Black Letchwe on the Bangweulu floodplains- A species endemic to the flood plains of Zambia. - Picture Patrick Bentley
Black Letchwe on the Bangweulu floodplains- A species endemic to the flood plains of Zambia. - Picture Patrick Bentley

Also, much of the flight there and back was over the amazing Bangweulu Swamps. I had no concept of their size until this trip. They cover some 9,000 km² in a 15,000 klm basin.


Our return flight turned out to be uneventful until, approaching Lusaka Airport long after dark, as we began our approach, a large aircraft suddenly appeared on our starboard side, crossing only some fifty metres in front of us. Boy, did the radio start going crazy, not directed to us luckily, but at the unknown plane with its pilot being directed on landing, to report to the control tower immediately.

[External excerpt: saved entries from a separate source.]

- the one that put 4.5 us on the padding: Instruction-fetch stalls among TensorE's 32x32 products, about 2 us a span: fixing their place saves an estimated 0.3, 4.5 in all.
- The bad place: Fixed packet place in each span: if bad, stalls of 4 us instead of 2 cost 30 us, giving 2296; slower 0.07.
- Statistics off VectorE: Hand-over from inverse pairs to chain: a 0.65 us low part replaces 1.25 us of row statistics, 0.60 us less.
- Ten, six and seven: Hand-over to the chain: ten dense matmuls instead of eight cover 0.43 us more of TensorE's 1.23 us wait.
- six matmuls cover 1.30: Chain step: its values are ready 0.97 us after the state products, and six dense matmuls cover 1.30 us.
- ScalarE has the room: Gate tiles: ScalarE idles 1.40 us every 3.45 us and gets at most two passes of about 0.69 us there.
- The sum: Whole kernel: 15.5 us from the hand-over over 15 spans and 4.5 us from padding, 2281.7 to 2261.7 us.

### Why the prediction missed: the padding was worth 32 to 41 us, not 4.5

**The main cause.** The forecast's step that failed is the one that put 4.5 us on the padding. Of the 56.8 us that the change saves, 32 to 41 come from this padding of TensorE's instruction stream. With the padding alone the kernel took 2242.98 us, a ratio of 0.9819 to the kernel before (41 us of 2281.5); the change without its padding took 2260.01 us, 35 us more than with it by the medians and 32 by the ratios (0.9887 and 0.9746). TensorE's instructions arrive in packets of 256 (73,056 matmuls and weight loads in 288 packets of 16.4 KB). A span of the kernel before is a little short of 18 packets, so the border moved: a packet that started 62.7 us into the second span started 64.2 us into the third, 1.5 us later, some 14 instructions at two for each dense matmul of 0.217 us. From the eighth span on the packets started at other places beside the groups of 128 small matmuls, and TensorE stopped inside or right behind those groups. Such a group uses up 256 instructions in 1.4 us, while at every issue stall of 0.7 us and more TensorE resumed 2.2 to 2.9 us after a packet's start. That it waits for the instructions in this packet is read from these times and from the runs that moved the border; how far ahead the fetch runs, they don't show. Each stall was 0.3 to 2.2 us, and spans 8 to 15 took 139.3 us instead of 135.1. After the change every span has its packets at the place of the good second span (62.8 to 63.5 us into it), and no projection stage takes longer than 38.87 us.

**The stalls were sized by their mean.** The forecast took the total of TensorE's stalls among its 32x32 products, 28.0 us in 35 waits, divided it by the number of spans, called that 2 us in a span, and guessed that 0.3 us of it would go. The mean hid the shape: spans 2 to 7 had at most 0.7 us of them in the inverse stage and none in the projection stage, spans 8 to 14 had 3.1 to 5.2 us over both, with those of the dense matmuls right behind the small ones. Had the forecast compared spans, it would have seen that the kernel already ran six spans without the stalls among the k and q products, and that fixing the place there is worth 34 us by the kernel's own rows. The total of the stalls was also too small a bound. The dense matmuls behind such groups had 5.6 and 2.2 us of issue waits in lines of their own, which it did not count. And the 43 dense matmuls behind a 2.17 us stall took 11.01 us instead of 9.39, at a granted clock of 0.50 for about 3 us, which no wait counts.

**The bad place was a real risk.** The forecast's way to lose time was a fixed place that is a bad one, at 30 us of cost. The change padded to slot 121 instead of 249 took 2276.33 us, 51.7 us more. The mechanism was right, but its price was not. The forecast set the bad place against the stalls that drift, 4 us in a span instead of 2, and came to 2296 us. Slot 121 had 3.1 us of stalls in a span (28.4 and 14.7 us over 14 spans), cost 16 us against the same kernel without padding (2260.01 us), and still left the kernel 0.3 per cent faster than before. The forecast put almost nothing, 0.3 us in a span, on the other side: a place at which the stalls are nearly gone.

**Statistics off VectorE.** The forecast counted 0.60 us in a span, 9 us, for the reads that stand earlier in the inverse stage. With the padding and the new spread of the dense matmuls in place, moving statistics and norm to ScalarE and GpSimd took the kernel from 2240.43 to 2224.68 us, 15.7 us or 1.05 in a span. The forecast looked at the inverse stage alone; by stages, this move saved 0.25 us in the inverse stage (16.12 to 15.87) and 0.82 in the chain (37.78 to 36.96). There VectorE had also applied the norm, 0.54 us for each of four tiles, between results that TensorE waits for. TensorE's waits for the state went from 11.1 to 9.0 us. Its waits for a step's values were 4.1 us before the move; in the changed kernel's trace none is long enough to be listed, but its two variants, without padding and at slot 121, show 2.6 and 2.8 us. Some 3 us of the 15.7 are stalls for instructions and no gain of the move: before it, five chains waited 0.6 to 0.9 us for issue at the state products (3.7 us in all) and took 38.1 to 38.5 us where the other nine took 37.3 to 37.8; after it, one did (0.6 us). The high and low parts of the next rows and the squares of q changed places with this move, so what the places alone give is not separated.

We heard that disciplinary action was taken, but to this day, I do not know the names of the crew.  


Chris got terribly upset about the way ULA treated our farmers, or rather tried to bully them as our main sponsor, and eventually decided to return to farming. As all tough business men, they seem to not only have their share of friends but also they get some enemies and the same can be said of Chris, and unfortunately he fell out with ULA and finally two Zambian businessmen would dishonestly take his farm in Zambia, with the added assistance of a crooked justice and banking system, thus dislodging Chris and Rose from their very valuable farm near Lusaka Airport. The attraction was that it was earmarked for urban housing. The farm was worth several million US$ more than he owed to the bank.

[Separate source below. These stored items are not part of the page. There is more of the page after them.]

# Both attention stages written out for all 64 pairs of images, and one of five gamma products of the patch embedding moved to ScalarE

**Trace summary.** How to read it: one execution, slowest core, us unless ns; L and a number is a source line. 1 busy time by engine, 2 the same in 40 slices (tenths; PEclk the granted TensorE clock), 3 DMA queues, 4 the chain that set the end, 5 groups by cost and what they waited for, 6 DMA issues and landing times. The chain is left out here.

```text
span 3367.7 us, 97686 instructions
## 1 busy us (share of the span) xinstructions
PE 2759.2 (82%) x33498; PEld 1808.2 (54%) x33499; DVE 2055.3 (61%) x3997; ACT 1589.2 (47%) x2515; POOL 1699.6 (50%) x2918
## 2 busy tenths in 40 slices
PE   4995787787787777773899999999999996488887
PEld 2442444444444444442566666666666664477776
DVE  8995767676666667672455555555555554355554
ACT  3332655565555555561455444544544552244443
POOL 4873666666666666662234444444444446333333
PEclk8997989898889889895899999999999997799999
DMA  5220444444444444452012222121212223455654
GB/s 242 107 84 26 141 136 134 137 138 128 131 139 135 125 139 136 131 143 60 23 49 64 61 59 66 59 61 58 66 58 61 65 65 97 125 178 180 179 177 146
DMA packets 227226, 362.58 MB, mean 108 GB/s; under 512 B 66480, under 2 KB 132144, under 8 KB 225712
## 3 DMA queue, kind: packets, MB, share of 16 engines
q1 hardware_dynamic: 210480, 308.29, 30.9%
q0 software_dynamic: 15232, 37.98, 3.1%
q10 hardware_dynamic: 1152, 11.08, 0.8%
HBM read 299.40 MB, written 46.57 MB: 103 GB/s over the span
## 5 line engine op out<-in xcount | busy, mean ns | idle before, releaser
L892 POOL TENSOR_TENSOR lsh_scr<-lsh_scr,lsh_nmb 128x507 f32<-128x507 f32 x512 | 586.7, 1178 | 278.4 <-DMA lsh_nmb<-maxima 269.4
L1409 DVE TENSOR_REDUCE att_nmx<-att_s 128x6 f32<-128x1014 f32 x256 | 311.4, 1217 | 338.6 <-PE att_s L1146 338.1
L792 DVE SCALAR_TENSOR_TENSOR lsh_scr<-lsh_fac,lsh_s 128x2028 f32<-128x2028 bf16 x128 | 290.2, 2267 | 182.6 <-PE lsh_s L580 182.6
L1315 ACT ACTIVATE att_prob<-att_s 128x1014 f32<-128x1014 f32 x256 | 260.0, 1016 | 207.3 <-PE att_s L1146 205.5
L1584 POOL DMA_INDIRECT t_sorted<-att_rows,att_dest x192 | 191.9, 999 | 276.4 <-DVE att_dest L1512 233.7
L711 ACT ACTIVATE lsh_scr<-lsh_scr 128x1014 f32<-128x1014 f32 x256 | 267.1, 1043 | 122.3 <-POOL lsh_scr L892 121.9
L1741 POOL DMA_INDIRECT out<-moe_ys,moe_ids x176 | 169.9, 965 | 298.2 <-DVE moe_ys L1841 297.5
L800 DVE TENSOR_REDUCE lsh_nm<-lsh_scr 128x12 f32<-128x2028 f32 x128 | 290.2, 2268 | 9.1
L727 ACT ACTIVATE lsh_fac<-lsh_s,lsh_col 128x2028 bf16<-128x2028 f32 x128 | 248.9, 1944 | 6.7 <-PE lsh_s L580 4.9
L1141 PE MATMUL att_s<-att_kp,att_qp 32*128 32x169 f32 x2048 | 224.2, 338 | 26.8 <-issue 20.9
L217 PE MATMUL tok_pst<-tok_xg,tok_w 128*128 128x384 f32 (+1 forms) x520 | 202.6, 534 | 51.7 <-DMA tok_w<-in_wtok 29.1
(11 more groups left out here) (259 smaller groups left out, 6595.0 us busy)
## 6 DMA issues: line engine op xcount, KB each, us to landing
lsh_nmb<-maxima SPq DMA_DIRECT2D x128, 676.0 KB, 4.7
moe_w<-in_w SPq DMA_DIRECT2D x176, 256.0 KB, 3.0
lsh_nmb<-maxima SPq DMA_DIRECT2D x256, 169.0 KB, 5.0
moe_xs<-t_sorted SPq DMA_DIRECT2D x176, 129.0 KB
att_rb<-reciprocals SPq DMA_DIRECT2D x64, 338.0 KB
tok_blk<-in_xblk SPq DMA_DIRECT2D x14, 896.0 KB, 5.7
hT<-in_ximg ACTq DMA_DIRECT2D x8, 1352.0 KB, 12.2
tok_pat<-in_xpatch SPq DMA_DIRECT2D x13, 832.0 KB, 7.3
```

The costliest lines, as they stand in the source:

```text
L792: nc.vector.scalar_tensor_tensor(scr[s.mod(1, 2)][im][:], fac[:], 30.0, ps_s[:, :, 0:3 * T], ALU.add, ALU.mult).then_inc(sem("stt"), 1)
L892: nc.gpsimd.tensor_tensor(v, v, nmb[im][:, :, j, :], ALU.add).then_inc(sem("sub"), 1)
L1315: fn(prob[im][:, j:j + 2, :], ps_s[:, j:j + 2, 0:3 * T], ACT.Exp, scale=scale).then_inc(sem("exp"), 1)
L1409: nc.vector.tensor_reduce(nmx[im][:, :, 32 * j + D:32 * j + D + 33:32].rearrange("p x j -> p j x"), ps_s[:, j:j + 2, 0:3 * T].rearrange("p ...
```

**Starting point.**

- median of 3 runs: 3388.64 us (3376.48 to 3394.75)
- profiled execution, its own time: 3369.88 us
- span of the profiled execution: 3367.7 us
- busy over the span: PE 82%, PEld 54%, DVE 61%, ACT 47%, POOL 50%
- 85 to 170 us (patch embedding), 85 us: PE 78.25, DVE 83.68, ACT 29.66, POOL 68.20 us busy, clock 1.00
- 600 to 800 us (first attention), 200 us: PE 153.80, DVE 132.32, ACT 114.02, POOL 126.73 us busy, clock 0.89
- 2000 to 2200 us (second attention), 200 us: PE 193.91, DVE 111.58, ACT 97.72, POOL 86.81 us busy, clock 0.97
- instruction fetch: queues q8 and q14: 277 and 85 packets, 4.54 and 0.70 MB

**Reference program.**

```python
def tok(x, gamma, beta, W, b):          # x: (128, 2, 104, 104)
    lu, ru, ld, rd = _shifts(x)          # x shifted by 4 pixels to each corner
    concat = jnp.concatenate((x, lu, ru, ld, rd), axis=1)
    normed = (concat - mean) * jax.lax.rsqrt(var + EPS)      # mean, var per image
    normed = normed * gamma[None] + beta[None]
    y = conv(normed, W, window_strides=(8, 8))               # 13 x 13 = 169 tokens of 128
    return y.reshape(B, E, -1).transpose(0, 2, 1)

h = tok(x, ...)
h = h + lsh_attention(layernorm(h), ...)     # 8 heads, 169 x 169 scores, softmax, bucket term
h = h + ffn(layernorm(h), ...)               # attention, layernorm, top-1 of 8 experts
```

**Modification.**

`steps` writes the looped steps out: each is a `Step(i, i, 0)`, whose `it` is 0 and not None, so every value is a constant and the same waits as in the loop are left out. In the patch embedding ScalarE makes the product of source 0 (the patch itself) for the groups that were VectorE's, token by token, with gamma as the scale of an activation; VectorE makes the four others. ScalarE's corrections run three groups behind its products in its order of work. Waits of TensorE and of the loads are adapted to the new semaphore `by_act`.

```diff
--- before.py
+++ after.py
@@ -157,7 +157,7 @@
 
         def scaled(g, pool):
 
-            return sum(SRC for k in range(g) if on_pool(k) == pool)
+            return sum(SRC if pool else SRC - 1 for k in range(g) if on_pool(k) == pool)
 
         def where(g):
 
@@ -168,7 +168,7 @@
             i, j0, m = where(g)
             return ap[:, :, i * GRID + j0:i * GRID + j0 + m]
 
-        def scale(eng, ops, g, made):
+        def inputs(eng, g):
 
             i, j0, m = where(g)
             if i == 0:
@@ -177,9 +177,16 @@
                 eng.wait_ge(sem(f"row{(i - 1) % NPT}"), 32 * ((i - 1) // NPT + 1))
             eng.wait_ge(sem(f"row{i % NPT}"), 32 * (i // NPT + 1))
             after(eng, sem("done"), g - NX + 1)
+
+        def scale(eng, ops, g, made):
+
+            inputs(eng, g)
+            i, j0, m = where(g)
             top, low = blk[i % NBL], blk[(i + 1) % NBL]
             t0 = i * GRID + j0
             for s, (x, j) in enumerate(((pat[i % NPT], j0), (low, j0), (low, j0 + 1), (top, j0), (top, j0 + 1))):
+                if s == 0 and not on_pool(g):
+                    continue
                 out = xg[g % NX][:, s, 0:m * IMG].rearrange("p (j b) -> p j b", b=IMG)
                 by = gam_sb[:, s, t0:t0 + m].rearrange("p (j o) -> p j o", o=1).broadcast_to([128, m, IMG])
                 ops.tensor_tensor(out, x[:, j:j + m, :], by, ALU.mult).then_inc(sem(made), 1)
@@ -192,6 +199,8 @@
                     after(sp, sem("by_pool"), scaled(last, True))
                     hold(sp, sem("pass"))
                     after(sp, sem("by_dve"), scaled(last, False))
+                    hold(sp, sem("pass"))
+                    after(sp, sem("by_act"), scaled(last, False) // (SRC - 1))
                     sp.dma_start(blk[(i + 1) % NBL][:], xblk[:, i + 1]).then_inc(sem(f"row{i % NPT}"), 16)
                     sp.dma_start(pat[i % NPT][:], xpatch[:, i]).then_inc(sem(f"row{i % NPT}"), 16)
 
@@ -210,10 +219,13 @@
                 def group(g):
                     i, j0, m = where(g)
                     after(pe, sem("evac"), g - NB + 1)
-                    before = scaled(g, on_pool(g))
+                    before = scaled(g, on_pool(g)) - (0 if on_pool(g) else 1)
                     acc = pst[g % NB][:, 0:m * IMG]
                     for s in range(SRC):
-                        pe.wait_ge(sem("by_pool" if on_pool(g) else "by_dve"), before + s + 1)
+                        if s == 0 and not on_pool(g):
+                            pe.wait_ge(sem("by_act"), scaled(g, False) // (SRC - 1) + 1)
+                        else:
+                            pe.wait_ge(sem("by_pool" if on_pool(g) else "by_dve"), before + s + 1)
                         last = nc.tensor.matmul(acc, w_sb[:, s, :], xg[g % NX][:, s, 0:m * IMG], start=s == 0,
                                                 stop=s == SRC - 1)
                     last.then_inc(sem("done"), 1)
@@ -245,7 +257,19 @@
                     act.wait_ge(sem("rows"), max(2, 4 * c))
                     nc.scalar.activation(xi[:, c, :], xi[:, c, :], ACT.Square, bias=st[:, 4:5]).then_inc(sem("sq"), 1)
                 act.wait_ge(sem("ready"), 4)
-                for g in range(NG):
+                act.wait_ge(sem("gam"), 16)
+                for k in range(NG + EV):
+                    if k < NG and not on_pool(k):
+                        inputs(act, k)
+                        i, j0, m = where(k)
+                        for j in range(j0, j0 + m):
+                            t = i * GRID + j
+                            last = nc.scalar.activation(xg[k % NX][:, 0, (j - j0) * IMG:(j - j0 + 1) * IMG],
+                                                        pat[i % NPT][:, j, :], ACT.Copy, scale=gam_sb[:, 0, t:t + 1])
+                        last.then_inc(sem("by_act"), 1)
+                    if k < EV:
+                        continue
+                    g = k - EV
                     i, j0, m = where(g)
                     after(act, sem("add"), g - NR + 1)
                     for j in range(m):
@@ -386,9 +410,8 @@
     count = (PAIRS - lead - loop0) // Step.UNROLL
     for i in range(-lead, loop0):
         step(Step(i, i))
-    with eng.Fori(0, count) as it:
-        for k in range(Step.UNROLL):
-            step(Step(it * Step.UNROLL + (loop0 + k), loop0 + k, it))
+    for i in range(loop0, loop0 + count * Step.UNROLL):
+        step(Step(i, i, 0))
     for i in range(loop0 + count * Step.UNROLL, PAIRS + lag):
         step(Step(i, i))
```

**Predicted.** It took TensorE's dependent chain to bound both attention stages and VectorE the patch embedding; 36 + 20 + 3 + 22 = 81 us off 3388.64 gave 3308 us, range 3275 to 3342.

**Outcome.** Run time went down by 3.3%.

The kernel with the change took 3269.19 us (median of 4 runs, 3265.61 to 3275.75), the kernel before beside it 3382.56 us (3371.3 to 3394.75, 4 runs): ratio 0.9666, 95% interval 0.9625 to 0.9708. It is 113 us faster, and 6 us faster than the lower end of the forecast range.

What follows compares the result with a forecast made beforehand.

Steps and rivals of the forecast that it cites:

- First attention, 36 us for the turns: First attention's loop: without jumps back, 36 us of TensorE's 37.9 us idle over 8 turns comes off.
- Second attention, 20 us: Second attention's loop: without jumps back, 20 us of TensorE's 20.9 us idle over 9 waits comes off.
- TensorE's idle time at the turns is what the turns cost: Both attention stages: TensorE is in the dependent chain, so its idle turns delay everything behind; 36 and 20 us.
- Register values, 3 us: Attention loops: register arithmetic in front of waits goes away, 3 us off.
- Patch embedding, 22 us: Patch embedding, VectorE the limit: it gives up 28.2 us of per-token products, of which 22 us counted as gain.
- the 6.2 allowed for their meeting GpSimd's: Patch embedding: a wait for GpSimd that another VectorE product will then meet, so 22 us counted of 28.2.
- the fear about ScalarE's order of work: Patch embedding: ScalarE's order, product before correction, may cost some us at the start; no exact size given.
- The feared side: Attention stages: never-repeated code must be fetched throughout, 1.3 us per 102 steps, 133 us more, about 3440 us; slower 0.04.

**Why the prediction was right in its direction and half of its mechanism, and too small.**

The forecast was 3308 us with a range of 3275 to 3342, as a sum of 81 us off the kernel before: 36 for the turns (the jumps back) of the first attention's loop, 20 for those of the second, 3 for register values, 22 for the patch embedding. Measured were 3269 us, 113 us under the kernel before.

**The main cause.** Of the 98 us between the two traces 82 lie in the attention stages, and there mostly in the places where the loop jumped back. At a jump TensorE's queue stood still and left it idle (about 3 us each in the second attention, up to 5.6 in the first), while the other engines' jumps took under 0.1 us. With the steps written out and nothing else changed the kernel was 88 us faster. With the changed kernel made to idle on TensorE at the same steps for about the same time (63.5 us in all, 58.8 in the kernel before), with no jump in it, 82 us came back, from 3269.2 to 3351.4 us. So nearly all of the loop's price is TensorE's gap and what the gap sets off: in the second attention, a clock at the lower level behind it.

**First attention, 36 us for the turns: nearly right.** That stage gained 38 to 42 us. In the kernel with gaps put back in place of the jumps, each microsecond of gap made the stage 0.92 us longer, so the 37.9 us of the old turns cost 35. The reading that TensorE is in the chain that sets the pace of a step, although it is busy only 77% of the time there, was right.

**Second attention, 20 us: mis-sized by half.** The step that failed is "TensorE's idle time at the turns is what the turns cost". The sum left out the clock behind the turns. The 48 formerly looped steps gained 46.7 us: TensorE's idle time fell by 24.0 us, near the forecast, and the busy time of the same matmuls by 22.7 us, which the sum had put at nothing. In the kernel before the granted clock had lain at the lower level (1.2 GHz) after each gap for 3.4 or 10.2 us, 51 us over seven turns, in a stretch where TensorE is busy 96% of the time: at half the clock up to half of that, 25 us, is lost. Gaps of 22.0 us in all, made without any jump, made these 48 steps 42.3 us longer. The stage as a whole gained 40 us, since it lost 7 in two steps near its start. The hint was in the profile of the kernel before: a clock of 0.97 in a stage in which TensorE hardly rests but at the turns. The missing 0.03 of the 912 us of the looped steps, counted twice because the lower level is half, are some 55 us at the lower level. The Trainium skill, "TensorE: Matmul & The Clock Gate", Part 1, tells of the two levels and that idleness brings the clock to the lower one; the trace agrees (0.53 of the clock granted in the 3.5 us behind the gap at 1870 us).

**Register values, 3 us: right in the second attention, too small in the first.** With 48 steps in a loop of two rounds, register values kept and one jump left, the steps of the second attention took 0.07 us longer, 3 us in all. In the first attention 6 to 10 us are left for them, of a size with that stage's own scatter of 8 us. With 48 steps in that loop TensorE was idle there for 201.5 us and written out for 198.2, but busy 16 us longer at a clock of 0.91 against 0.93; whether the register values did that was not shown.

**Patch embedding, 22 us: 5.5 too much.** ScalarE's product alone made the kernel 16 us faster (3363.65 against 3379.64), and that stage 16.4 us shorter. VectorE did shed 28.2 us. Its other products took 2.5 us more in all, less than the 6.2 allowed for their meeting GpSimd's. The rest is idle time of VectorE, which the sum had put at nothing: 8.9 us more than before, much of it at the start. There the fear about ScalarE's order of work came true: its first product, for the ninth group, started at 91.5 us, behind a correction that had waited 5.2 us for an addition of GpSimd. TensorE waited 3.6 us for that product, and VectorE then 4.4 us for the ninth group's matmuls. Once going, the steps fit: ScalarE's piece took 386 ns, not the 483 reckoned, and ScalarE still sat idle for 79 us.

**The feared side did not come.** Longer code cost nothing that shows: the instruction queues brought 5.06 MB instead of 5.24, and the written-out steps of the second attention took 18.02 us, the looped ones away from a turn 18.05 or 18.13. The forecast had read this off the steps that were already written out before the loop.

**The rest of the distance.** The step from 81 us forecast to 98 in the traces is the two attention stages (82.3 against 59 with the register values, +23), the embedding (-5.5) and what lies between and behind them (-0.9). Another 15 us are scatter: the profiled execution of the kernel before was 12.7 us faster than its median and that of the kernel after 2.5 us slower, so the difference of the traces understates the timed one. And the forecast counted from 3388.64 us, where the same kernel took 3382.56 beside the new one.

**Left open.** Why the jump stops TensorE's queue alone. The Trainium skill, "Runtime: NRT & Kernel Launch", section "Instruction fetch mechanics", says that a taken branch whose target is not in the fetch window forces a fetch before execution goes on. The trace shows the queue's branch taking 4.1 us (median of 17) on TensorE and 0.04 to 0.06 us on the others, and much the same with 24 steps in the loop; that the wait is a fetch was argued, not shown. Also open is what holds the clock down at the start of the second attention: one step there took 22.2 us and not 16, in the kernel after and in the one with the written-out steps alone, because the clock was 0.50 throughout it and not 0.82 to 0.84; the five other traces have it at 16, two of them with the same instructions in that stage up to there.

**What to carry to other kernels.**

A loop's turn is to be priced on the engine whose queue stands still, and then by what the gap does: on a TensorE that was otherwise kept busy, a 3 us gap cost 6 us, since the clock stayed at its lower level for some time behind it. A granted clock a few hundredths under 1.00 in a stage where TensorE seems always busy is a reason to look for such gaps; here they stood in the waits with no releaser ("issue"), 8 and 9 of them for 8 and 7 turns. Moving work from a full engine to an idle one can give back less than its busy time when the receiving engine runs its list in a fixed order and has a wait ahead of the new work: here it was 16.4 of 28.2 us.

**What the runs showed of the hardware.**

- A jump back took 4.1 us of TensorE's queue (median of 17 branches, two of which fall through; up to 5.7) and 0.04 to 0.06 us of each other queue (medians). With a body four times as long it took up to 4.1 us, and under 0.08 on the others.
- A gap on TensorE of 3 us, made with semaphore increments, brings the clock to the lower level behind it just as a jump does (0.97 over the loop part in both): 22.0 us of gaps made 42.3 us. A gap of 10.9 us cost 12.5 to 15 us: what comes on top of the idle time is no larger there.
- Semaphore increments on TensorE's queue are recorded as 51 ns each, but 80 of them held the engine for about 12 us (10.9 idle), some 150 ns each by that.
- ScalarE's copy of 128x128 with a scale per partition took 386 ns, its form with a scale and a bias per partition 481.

 “Where there is a lot of money to be made, there is greed, and where there is greed, there is sure to be crooks.” - Peter McSporran

Crooks, like vultures, are always looking for opportunity. Sadly, Chris died last August from cancer, a quick but painful death which took us all by surprise, having established himself in farming once again on a portion of Rose’s old family farm in Kabwe. He had become a successful poultry farmer. Rose, as of now, continues with the business while she decides what is best for her. In his memoirs, Chris typically writes a list of those who influenced his life called ‘the good, the bad and the ugly.’ I was relieved to see my name on the good list. Best I do not mention any on the bad-and-ugly list.